Back to the markets, stocks have run harder and faster than even I thought. And that’s saying something! Of course, the revisionist pundits have been out in force changing their tune from selling after the BREXIT vote to knowing it was the time to buy. I call this the clown parade. One thing is clear from reading this blog; not only did I stay firmly in the bullish camp, but our models gave reinforcing buy signals at the bottom. MUCH better to be lucky than good!

The major stock indices are extended and could use either a pullback or pause to refresh, but momentum has been very strong. Some would call it historic and I could not easily disagree. Strength begets strength until it doesn’t. Since the BREXIT bottom, small caps and technology have led with mid caps following closely. The Dow and S&P 500 are trailing which is very bullish over the intermediate-term as it shows investors taking on risk.

We now have the Dow and S&P 500 at all-time highs, but the S&P 400, Russell 2000 and NASDAQ 100 still have some work to do. Like a broken record, until proven otherwise, weakness remains a buying opportunity.

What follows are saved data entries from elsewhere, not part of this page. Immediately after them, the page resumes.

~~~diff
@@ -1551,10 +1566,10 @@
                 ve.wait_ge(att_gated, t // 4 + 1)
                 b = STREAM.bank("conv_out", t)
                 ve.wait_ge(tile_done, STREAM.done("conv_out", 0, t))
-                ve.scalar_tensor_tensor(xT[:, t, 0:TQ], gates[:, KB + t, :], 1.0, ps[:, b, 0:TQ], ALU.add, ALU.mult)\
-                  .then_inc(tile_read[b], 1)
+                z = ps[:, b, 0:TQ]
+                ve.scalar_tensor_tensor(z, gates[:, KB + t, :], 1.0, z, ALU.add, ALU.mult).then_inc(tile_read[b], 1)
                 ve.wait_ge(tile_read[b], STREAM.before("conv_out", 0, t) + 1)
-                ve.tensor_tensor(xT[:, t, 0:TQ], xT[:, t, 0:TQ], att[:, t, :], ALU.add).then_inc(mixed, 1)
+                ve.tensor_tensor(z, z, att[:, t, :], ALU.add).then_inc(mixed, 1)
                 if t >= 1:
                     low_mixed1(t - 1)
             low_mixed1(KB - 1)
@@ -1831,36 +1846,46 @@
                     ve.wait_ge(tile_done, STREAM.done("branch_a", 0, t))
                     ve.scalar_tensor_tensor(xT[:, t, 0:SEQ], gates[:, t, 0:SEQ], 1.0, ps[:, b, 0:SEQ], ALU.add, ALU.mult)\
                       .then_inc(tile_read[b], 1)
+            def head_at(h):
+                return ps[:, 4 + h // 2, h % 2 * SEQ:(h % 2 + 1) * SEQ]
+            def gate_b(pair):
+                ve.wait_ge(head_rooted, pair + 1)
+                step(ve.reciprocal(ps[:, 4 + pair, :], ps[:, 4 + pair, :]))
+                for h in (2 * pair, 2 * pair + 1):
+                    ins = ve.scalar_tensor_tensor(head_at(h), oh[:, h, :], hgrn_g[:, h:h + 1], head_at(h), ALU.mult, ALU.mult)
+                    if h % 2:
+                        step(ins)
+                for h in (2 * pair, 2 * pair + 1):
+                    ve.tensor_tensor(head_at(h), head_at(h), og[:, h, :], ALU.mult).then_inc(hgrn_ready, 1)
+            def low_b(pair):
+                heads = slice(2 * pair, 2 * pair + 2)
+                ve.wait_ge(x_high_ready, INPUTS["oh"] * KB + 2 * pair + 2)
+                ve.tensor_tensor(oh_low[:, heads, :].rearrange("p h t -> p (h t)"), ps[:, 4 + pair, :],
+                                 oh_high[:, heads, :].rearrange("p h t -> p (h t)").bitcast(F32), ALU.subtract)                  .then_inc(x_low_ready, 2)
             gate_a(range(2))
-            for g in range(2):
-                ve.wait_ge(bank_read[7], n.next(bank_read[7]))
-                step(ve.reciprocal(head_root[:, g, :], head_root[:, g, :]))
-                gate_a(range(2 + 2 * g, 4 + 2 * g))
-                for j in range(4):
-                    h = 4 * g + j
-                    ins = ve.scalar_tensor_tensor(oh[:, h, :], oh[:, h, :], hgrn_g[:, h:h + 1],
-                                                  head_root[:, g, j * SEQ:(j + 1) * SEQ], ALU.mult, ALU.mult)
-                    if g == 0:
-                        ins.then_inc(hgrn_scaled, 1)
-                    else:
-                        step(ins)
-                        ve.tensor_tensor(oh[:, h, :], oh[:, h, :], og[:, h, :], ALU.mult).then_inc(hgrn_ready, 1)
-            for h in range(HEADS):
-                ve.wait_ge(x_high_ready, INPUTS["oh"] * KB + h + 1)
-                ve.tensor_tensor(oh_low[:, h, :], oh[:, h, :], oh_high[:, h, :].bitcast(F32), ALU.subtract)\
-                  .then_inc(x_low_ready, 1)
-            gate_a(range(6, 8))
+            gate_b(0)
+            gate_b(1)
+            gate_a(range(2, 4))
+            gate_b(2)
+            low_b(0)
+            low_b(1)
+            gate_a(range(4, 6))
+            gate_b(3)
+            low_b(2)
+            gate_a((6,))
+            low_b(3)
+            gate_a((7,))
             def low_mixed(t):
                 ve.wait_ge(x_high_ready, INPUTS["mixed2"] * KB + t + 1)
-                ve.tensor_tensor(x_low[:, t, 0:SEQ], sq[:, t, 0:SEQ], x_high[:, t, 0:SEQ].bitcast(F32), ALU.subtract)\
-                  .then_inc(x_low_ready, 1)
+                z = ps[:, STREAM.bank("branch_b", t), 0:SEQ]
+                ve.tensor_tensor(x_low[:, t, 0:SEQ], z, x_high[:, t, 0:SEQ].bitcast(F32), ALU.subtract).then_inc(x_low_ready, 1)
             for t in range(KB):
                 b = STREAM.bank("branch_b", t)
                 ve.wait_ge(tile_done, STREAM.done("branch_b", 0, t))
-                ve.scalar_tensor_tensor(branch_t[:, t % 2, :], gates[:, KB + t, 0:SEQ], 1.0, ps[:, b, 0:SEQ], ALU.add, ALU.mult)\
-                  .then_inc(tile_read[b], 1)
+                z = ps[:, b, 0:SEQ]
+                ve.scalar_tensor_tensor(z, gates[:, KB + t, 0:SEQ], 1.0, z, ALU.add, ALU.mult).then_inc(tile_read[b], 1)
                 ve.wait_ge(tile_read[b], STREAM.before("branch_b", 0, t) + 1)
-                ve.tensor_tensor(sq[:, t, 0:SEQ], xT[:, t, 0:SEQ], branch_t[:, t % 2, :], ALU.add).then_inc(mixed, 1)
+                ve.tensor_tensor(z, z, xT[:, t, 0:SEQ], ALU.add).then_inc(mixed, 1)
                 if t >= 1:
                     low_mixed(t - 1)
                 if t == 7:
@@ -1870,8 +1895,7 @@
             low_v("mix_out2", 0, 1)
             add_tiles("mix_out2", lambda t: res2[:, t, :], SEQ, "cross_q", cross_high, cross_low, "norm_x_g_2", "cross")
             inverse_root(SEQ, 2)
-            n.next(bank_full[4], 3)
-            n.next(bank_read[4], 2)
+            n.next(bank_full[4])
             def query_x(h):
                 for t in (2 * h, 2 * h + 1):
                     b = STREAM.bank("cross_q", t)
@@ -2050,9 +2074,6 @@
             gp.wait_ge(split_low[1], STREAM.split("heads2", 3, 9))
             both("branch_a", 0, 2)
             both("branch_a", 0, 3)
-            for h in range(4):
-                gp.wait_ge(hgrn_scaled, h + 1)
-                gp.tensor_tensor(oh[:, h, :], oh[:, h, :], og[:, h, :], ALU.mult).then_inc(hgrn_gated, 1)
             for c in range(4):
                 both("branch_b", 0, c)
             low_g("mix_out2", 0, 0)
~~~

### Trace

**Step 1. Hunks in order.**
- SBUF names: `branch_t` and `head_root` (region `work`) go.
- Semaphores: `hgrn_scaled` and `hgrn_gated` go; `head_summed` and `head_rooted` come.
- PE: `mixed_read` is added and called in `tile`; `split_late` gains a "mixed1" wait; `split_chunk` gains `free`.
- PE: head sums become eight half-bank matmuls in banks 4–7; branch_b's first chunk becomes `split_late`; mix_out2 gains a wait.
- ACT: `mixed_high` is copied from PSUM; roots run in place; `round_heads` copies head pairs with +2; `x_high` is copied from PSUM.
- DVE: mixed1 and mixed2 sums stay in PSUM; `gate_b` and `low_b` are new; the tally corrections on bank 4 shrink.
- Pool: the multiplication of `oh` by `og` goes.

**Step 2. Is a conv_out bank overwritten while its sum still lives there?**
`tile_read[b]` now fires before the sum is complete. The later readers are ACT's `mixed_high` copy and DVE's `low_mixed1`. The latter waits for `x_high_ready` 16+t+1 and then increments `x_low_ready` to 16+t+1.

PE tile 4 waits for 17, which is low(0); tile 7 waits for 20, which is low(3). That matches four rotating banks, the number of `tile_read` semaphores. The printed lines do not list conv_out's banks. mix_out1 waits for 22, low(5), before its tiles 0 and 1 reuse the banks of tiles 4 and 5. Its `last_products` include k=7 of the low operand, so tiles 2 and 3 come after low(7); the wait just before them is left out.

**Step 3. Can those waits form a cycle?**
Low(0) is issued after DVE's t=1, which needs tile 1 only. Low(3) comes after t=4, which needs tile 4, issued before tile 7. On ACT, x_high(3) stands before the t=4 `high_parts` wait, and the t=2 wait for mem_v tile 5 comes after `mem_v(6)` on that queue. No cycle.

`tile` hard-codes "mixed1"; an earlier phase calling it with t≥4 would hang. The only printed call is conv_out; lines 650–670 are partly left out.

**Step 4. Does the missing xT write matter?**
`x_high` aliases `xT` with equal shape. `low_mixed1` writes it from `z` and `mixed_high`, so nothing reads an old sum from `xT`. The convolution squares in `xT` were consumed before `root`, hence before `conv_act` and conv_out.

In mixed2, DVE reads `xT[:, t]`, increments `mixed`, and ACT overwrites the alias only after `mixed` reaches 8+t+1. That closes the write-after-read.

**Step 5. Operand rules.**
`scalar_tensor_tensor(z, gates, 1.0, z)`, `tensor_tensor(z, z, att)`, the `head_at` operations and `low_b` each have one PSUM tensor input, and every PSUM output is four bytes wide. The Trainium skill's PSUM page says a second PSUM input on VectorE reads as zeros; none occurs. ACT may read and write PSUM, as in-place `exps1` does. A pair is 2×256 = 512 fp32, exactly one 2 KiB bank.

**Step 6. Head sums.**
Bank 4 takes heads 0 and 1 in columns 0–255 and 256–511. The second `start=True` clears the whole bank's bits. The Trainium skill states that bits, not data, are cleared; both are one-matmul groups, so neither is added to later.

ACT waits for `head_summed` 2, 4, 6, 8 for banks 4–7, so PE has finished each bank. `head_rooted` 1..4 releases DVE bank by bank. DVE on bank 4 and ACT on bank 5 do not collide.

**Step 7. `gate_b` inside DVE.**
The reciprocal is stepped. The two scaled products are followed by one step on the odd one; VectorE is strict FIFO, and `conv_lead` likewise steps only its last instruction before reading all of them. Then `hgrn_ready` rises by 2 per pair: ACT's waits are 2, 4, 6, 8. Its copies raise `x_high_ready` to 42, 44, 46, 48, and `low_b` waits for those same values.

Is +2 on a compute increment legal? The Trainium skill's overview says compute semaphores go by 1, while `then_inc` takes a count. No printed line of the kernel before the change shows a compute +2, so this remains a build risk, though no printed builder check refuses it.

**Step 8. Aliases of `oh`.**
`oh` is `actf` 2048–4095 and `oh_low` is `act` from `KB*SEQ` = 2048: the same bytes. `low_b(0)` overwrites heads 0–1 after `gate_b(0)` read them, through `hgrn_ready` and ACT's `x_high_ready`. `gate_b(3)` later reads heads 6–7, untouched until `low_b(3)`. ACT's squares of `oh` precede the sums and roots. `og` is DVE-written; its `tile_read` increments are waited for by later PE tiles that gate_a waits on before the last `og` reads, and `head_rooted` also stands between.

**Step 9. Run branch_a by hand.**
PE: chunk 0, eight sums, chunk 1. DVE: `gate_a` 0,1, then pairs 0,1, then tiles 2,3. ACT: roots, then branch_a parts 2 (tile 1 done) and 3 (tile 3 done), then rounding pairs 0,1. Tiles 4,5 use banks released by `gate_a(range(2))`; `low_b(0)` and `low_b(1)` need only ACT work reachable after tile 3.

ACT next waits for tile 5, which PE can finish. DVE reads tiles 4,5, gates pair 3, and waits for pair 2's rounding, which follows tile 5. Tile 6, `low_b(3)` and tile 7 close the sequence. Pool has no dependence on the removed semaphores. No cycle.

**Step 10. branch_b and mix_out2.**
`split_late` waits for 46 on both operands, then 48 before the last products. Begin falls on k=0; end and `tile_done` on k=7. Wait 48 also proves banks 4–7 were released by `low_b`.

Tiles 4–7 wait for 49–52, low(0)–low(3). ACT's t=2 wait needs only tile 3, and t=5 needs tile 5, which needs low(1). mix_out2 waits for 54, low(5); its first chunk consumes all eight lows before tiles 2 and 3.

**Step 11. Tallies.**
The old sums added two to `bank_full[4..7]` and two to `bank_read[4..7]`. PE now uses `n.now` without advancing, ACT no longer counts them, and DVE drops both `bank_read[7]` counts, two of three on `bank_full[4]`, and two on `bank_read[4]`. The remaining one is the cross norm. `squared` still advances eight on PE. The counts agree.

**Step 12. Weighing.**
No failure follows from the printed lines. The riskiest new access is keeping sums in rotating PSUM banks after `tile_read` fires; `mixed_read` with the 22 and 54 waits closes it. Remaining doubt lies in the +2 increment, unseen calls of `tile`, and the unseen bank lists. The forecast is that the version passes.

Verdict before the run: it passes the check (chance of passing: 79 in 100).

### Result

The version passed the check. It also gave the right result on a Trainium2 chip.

On the sector front, semis, software, telecom, internet, discretionary, industrials, healthcare, homebuilders, REITs, staples, utilities and precious metals all are behaving very well. While I mentioned that the more defensive sectors might be under pressure after the stronger than expected jobs report, they have held up well as the more aggressive groups have come on strong. There is no debating that this rally has been very broad-based.

Junk bonds have also reengaged in leadership at the same time as treasury bonds are finally pulling back. Long-time readers know how much stock I put in junk bond performance. I am not quite sure what to make of the treasury bond rally rally and decline. It’s not your typical “risk off” or risk avoidance trade.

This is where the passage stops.